Demnach galten knapp die Hälfte der Personen in alleinerziehenden Familien als armutsgefährdet - in jeder sechsten Familie im Land gab es nur ein Elternteil. Im Vergleich mit anderen Bundesländern stehe Baden-Württemberg aber gut da, sagte Altpeter: Mit Bezug auf das mittlere Einkommen in Baden-Württemberg waren insgesamt knapp 15 Prozent der Menschen von Armut bedroht.
Noch in dieser Legislaturperiode seien nun eine Reihe von Vorhaben anzugehen: Das Land müsse die Förderung des sozialen Wohnbaus klären, sich bei den Bundesländern für mehr Kindergeld für Alleinerziehende einsetzen, die Teilzeitausbildung für Alleinerziehende ausbauen sowie entscheiden, wohin die Mittel aus dem gekippten Betreuungsgeld fließen sollen. Der Ausbau der Kinderbetreuung und die Unterstützung von Langzeitarbeitslosen hätten schon dazu beigetragen, Armut zu bekämpfen. Doch der Armutsbericht und seine geplanten Neuauflagen sollten die Grundlage für die langfristige Politik auch nach der Landtagswahl sein.
„Ich kann nicht sagen, am 13. März 2016 habe ich hier das Thema Armut erledigt“, sagte Altpeter. Eine Konkurrenz zwischen Flüchtlingen und Ärmeren wolle die Regierung unbedingt vermeiden. „Es darf nicht dazu kommen, dass man Schwache gegen ganz Schwache ausspielt“, sagte Altpeter. Mehr Wohnungen seien nötig sowohl für Asylsuchende wie auch für Familien mit Kindern. Auch die Förderung von Ausbildung und beruflicher Qualifizierung müsse für alle gelten.

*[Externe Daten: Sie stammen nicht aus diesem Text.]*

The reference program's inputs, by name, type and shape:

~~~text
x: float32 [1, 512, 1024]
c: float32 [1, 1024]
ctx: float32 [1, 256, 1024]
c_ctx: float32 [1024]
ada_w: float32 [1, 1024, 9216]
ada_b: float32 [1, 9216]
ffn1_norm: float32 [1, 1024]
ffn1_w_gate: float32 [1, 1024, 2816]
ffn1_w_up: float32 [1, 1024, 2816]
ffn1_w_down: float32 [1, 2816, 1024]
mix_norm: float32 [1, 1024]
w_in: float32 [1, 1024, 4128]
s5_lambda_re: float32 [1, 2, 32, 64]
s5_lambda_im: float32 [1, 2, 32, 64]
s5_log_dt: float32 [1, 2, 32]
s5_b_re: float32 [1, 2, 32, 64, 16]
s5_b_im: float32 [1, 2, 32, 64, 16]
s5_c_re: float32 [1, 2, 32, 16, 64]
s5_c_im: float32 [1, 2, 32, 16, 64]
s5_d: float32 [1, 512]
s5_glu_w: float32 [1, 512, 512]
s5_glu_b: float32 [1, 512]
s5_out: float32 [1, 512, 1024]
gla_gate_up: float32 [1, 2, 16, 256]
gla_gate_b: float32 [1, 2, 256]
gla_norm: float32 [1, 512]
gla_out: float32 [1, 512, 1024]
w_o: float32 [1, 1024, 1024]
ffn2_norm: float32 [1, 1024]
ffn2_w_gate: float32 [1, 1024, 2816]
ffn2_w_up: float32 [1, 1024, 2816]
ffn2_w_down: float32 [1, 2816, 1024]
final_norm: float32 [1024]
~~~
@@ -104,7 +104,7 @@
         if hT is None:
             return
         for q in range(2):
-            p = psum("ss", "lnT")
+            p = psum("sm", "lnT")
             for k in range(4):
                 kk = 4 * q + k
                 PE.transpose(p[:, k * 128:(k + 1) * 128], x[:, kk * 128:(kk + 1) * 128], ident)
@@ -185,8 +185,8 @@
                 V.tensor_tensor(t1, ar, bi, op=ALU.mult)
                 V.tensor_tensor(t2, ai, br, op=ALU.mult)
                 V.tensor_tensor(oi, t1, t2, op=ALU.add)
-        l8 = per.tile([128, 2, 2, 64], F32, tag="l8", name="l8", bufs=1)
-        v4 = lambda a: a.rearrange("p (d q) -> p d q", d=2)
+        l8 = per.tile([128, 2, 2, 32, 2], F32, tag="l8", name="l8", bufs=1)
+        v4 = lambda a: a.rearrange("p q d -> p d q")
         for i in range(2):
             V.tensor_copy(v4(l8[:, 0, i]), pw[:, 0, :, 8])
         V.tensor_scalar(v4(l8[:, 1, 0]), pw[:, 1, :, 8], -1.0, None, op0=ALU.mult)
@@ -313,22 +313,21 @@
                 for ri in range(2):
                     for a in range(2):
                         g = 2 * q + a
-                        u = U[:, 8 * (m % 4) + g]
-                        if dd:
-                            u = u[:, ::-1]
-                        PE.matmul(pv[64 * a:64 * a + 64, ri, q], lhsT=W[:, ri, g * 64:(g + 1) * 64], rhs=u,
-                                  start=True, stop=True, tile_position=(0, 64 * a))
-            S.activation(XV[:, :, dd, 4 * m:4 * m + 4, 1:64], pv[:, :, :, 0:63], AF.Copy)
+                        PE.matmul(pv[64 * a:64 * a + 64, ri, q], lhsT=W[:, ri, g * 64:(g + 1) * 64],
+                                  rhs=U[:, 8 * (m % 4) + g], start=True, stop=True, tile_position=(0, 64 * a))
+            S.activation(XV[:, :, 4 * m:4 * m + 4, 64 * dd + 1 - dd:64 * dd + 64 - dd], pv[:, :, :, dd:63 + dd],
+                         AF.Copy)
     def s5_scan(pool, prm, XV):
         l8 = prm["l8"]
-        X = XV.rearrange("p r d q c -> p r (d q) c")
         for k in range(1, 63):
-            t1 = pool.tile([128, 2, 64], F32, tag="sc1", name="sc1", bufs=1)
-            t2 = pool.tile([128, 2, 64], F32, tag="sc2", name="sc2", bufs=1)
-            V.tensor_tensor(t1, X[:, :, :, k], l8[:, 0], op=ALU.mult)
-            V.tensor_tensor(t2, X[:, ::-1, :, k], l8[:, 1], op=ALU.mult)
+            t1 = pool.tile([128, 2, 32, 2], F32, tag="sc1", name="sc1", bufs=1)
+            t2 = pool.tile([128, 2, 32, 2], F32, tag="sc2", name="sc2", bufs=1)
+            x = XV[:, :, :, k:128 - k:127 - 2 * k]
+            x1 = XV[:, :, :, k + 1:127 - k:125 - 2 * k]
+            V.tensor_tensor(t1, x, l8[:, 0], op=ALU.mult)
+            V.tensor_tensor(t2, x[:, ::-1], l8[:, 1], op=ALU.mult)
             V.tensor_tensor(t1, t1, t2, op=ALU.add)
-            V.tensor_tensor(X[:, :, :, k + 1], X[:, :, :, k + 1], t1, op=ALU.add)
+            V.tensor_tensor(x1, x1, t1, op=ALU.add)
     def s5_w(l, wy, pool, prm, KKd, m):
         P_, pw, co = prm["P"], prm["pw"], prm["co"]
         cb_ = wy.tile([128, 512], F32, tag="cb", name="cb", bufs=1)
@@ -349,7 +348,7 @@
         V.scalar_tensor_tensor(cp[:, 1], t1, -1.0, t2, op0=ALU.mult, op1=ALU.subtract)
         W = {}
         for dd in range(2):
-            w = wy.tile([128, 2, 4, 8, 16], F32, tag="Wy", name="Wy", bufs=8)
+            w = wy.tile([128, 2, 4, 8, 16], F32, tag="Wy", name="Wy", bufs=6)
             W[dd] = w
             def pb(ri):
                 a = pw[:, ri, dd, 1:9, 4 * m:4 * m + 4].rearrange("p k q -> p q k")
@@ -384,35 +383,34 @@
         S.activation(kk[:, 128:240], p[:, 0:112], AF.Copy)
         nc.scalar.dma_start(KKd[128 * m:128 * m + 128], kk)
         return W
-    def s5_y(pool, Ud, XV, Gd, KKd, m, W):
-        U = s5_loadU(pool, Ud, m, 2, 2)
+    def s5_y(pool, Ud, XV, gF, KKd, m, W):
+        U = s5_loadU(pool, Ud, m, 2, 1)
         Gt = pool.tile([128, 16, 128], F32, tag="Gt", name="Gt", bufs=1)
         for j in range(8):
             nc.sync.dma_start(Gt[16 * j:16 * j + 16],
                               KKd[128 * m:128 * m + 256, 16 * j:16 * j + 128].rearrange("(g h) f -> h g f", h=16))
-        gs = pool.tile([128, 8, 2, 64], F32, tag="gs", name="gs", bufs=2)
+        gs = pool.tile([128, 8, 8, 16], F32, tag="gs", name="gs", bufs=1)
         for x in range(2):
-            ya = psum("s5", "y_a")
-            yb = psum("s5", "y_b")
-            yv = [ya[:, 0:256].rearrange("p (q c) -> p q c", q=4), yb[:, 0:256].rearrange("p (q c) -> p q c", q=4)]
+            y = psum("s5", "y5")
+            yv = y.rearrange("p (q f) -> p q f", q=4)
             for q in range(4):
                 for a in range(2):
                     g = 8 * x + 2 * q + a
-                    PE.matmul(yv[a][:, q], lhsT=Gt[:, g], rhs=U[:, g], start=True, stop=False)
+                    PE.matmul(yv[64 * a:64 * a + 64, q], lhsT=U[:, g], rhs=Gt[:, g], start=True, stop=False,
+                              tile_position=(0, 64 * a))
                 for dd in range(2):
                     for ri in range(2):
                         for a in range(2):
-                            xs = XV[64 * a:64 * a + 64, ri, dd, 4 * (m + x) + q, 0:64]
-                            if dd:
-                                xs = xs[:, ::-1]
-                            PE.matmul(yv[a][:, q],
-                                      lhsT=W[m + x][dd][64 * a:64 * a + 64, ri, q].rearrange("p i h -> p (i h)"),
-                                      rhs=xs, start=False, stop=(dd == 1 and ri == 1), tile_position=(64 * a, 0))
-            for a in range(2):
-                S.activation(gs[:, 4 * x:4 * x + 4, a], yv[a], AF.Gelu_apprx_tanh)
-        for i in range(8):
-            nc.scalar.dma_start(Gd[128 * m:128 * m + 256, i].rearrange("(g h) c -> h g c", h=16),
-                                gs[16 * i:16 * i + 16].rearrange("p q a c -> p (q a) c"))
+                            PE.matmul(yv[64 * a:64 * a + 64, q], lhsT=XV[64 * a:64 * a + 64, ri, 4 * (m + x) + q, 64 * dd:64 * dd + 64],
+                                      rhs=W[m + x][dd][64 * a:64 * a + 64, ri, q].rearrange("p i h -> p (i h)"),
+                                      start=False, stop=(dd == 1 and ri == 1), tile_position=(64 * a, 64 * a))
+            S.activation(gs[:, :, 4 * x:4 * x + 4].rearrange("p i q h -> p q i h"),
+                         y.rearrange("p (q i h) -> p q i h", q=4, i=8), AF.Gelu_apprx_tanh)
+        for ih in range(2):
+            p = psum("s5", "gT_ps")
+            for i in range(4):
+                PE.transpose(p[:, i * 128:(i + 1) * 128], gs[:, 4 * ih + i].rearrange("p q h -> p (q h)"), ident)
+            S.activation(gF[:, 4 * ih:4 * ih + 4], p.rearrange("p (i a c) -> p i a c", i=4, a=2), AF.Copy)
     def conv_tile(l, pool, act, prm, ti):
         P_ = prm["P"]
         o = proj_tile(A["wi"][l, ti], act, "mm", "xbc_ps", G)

Die Folge: Das Land müsse mehr Geld in die Hand nehmen. Verbände und Gewerkschaften begrüßten die Veröffentlichung des Berichts und forderten schnelle Konsequenzen ein. „Jetzt geht es darum, Handlungen folgen zu lassen“, sagte Eva-Maria Armbruster, Vorstandsvorsitzende der Liga der freien Wohlfahrtspflege.
Der Bericht dürfe kein „Schubladenakt“ bleiben. Auch sei das Thema Reichtum im Vergleich nur sehr kurz behandelt - das müssten zukünftige Auflagen dringend nachholen. Der Deutsche Gewerkschaftsbund nannte die Erkenntnisse alarmierend: Die Schere zwischen Arm und Reich sei weiter auseinandergegangen, sagte der Landesvorsitzende Nikolaus Landgraf. Nun seien auch Arbeitgeber gefordert, sich gegen Armut einzusetzen. Die Landeschefin der Gewerkschaft Verdi, Leni Breymaier, forderte höhere Steuern für Besserverdiener.